The filing clarifies an important accounting treatment: short‑term GPU usage for model iteration is booked into R&D, while long‑term reserved GPU contracts are treated as capital expenditure (2025 capex was RMB 74.7 million). Analysts note that export controls on cutting‑edge accelerators have made long‑term compute commitments strategically and financially material for Chinese AI firms.

Growth engine: AutoClaw, tokens and MaaS

Zhipu says its growth is shifting from projectized local deployments to a cloud‑centric MaaS (Model‑as‑a‑Service) strategy that sells tokenized model calls. The company attributes a large part of its Q1 momentum to AutoClaw — a one‑click deployment of its “Longxia” agent — and a reported 83% API price increase in March that coincided with a demand surge. Zhipu reported a 400% jump in GLM model call volume; subscription users reportedly topped 100,000 within two days and 400,000 within 20 days after launch. The MaaS API platform reached ARR of RMB 1.7 billion (about $250m), a roughly 60‑fold year‑on‑year reported increase.

Zhipu has formalized a new internal KPI, TAC (Token Architecture Capability), combining token volume, effective quality of calls and economic conversion efficiency — reflecting an industry shift from raw parameter counts and price wars to agent‑driven, multi‑call token economics. The company also says nine of ten major Chinese internet firms have integrated Zhipu models in some scenarios, and it is expanding token sales to partners in the Middle East and Southeast Asia.

Risks and the road ahead

The report signals a clear strategic pivot, but risks are concentrated. Cloud/MaaS now accounts for 26.3% of revenue (up from 15.5% in 2024), yet Zhipu’s MааS income is heavily dependent on a small number of large customers whose call volumes represent a significant share of ARR — losing one could materially damage revenue. And although the margin profile for cloud deployments improved (from 3.3% to 18.9%), local deployments still carry higher margins (48.8% in 2025).

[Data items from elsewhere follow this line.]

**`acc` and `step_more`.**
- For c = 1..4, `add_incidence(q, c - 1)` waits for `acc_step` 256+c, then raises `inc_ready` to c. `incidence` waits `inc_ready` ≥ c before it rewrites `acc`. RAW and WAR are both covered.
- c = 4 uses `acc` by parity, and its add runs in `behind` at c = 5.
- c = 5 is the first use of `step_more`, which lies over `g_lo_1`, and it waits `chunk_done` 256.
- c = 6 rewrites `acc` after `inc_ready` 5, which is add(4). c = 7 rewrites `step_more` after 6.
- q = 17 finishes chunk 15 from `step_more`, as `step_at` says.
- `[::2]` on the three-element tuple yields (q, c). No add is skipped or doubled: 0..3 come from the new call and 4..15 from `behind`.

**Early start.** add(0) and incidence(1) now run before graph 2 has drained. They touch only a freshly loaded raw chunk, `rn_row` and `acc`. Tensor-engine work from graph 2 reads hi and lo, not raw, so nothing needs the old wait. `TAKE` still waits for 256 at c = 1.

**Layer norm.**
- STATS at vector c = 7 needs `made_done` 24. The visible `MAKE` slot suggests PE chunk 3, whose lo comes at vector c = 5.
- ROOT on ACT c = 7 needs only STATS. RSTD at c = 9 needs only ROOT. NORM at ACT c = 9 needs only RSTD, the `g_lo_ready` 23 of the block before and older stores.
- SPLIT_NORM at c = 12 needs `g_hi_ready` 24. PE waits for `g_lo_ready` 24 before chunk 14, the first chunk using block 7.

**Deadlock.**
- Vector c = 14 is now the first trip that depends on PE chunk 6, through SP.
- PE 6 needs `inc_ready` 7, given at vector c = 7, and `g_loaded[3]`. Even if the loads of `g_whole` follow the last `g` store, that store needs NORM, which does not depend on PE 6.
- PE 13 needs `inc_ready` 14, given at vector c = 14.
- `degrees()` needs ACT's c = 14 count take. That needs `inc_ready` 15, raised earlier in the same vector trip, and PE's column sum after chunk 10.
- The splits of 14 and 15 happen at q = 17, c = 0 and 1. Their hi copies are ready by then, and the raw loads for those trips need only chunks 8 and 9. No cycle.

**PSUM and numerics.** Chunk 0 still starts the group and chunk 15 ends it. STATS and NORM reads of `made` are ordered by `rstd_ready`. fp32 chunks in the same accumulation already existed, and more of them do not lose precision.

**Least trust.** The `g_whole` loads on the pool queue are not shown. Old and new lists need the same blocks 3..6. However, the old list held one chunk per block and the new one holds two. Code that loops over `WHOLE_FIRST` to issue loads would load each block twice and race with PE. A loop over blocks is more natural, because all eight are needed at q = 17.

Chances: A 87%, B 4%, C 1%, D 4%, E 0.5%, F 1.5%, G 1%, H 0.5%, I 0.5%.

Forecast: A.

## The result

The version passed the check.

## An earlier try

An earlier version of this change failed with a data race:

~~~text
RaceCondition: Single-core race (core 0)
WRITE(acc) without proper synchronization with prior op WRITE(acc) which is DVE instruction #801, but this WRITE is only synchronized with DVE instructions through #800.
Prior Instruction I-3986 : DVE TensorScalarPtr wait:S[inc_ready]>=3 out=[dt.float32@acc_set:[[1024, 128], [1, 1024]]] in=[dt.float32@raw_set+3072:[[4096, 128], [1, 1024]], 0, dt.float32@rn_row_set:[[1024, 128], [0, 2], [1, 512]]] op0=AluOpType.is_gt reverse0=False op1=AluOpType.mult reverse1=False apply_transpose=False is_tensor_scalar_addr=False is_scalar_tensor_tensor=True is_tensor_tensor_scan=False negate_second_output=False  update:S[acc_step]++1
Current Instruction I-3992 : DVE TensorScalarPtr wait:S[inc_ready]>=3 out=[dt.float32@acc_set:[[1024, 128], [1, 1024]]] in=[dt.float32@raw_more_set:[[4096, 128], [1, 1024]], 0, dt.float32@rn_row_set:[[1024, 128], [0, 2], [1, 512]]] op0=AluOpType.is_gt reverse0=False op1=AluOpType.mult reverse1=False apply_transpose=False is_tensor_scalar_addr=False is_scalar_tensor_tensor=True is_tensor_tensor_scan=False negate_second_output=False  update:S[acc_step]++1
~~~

Can selling tokens and APIs scale to cover sustained R&D investment? Zhipu is betting yes, and the numbers show both promise and peril: stronger unit economics and explosive API demand on one hand; multi‑billion RMB annual cash burn on the other. Investors and rivals alike will watch whether the TAC framework and a cluster of large customers can turn rapid usage growth into durable, profitable platform revenue.